#### [ASSIGNMENT]
Using the data that follows, report how many lines include "bound"; output no other text.

#### [EXERCISE DATA]
*** Begin section ***

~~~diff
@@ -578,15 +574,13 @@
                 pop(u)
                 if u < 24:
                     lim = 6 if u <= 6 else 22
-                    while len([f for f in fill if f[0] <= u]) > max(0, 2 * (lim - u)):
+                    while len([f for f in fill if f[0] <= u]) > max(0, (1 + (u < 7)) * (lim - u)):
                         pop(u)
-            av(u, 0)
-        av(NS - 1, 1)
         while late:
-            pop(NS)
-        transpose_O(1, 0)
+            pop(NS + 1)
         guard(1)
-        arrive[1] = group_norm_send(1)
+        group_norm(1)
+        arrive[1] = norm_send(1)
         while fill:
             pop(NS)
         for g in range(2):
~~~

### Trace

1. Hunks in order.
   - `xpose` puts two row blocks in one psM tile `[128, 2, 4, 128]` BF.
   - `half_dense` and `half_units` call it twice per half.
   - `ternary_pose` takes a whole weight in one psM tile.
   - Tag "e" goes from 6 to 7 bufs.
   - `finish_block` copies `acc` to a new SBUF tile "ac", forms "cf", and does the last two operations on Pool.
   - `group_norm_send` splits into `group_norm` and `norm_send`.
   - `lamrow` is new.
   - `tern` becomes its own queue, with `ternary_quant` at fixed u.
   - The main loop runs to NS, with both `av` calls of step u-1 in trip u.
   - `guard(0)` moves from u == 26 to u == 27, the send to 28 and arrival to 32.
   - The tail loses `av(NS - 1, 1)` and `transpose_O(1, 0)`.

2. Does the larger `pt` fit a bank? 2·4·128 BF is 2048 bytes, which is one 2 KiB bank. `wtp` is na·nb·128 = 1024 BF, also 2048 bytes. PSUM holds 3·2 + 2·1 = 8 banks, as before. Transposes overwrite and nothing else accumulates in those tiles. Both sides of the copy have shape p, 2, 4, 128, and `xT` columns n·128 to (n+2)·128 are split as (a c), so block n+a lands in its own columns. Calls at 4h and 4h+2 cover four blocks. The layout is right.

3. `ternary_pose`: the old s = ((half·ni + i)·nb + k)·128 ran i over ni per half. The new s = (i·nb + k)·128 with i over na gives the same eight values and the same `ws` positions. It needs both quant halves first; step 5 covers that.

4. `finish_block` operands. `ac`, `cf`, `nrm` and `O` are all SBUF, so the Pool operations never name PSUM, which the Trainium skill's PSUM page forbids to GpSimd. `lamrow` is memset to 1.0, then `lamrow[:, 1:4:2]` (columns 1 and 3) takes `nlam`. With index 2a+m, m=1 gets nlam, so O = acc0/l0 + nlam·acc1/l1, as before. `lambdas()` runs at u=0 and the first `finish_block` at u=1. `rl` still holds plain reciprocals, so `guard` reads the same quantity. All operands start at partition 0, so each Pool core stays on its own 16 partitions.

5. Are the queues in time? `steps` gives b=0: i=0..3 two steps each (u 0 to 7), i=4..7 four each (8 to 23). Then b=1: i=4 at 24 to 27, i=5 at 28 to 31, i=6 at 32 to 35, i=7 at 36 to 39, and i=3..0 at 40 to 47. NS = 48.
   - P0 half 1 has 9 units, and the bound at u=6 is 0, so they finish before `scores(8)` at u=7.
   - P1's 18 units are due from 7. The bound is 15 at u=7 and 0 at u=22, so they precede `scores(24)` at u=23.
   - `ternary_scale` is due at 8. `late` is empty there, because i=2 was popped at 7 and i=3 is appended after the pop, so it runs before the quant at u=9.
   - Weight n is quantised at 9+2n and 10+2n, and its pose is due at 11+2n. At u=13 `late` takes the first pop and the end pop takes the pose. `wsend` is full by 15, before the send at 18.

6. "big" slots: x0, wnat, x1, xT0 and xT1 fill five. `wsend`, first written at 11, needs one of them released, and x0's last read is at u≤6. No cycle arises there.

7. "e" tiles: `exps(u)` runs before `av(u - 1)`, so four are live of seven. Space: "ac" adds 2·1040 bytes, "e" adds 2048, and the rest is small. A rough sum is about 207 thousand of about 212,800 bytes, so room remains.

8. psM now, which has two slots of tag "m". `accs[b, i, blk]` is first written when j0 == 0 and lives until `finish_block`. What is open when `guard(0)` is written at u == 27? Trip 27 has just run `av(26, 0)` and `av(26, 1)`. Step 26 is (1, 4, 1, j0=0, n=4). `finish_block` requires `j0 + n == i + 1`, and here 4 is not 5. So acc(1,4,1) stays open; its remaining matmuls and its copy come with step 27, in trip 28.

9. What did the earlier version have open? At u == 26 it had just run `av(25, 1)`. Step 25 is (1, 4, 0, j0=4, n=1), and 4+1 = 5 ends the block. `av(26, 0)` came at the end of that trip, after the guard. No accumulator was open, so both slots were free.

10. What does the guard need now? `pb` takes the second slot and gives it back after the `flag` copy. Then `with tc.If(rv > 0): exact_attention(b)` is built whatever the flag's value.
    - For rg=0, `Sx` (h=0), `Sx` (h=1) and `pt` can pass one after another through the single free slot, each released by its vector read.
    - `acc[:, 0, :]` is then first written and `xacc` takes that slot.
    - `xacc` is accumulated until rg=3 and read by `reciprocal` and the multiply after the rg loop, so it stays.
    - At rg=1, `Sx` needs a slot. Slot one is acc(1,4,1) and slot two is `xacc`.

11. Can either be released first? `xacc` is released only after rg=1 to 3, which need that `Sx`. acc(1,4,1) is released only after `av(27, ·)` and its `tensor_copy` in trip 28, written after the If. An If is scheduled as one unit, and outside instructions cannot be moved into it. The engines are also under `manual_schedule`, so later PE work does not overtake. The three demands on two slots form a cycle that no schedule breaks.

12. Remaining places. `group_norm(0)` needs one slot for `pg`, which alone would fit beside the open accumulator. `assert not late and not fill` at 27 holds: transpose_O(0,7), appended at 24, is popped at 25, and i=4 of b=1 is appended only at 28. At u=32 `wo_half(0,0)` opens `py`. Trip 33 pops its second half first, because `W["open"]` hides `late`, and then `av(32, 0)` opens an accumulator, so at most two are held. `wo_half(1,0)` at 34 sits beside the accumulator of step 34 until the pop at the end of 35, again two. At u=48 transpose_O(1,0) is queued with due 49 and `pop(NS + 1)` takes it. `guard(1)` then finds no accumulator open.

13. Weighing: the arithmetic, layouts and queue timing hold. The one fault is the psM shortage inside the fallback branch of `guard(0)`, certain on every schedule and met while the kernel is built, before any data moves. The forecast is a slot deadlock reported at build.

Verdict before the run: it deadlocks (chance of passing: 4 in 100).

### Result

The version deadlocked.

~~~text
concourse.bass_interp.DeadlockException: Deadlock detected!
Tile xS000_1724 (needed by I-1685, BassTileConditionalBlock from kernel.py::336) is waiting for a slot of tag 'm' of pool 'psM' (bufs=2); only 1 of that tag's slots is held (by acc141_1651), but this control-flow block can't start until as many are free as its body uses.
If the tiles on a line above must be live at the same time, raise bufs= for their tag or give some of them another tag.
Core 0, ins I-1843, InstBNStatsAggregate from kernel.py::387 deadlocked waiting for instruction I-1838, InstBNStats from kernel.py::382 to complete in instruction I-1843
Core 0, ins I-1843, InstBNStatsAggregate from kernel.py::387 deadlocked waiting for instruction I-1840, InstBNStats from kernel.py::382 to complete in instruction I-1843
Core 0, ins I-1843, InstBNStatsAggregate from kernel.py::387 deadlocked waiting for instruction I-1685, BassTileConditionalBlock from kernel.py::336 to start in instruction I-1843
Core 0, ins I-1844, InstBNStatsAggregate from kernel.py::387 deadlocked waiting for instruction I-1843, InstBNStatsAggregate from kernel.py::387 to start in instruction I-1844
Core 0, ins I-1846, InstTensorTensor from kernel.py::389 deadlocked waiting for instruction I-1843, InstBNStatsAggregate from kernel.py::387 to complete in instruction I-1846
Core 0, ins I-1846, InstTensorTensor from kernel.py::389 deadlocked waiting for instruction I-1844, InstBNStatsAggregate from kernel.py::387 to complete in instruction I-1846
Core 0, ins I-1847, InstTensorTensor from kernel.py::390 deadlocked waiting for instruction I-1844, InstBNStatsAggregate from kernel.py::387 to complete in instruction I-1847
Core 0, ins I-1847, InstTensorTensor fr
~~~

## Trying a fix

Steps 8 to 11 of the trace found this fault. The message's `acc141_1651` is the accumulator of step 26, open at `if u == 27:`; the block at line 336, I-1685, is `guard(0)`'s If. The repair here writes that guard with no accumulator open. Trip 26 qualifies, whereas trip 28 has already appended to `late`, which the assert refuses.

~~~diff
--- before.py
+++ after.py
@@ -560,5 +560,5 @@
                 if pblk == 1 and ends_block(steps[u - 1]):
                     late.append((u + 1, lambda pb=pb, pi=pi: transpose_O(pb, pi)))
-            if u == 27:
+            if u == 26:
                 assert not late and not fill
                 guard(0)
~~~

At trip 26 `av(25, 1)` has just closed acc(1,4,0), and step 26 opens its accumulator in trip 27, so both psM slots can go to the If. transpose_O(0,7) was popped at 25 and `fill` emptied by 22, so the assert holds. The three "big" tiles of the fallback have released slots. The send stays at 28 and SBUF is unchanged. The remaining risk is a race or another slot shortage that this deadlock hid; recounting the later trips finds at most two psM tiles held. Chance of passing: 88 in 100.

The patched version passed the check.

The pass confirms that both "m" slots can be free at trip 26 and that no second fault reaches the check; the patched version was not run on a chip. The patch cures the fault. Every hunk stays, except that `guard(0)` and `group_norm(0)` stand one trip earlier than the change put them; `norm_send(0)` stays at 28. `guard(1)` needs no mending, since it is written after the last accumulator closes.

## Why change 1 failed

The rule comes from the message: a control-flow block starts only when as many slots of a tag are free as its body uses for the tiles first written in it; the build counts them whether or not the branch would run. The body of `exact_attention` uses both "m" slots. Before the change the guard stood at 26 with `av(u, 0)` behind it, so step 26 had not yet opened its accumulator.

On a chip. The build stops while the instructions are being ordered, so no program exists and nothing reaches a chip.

*** End section ***
*** Begin section ***

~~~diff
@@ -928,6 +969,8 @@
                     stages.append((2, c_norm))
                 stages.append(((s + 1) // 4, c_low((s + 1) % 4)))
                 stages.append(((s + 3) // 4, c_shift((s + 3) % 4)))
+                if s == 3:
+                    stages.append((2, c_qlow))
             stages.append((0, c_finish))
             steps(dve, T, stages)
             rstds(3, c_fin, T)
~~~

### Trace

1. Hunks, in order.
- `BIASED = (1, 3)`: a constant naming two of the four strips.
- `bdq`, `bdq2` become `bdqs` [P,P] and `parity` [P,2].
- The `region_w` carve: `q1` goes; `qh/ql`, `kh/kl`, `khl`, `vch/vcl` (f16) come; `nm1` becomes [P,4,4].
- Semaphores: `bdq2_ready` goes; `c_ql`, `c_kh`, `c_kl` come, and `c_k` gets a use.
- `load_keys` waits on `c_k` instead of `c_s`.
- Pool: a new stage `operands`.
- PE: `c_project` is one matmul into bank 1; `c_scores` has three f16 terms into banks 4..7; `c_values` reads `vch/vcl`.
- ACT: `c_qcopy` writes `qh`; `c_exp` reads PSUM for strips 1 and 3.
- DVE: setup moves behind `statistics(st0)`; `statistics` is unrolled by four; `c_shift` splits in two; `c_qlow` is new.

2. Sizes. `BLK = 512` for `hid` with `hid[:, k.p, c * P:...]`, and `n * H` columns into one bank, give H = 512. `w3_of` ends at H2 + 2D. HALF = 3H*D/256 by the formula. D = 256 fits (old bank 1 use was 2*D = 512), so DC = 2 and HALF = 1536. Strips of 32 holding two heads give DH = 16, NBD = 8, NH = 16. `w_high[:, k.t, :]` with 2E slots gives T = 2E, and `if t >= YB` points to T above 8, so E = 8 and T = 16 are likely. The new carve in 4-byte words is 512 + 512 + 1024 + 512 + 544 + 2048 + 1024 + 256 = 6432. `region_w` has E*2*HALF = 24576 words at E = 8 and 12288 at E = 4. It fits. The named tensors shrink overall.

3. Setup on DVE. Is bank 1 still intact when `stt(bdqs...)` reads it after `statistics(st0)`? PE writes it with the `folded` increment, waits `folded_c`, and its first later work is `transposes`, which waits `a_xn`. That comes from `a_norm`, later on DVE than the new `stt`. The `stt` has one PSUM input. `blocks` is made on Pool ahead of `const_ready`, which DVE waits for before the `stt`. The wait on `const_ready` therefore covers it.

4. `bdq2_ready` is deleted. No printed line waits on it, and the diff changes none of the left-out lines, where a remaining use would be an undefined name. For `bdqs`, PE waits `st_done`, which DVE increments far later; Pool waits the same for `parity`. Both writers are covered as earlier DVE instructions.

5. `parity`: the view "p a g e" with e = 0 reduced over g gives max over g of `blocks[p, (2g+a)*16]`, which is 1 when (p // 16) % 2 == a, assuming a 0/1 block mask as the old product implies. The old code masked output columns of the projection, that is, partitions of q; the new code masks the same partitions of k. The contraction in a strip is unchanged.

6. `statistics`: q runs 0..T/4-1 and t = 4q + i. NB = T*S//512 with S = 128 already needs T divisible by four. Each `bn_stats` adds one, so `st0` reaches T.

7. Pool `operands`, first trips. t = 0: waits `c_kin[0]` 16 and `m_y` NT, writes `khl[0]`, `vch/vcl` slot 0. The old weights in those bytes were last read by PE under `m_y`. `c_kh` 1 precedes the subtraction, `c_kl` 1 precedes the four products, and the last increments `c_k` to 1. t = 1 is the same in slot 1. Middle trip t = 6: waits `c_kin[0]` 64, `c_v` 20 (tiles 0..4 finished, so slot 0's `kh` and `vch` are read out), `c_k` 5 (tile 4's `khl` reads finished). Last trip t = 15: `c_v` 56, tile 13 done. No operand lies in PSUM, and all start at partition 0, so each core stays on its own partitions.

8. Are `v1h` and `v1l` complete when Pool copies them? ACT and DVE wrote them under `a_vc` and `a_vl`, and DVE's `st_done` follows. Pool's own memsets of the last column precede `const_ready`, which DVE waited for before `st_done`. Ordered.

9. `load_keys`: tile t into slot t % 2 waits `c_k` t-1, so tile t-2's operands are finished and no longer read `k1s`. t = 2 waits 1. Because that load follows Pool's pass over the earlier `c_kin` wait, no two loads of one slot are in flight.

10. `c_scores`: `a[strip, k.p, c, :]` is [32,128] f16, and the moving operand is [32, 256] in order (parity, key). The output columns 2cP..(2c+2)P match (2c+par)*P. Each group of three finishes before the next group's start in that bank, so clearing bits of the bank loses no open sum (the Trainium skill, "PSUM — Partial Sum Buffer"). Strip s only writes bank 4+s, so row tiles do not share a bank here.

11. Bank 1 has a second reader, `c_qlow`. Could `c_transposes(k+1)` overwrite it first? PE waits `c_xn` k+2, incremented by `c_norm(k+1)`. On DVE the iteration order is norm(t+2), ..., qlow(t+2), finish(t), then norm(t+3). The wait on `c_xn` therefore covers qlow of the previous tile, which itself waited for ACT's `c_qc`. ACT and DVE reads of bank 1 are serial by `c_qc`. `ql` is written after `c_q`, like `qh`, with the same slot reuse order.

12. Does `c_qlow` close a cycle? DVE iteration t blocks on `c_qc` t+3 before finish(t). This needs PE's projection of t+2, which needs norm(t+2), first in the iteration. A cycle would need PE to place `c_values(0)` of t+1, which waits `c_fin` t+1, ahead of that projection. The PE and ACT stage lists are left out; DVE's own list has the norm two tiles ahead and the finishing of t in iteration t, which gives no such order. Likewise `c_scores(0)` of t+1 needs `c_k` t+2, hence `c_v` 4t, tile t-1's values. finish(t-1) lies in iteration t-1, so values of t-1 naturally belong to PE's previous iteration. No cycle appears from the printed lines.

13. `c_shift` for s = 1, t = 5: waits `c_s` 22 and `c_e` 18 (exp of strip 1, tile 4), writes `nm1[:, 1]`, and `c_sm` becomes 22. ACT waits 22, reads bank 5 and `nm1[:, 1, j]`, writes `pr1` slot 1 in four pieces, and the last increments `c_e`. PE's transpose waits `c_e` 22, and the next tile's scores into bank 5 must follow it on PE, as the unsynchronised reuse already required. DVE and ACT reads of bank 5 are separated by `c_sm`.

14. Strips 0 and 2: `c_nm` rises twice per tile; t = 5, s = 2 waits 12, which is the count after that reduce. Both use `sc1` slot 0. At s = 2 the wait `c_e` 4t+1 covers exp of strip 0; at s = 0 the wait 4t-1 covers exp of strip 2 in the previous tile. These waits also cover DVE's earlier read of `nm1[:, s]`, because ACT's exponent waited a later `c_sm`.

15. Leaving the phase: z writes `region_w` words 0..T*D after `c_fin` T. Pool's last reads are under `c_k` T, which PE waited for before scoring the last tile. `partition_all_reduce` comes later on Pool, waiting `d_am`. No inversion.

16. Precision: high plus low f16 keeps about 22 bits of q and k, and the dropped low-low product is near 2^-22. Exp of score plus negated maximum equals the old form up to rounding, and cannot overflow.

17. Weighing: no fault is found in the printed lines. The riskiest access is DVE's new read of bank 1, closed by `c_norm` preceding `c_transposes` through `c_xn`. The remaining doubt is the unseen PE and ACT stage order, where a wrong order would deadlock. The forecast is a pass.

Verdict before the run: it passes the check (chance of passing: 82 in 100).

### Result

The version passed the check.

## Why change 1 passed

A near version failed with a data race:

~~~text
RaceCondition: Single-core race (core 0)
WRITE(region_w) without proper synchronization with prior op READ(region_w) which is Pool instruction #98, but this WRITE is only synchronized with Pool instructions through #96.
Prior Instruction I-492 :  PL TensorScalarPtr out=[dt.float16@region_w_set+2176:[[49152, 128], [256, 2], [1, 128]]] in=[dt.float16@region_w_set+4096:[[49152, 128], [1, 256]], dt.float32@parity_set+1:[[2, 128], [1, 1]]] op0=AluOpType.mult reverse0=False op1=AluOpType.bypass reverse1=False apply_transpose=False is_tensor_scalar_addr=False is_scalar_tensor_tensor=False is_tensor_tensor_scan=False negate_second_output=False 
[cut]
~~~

*** End section ***

#### [EXERCISE RESULT]
2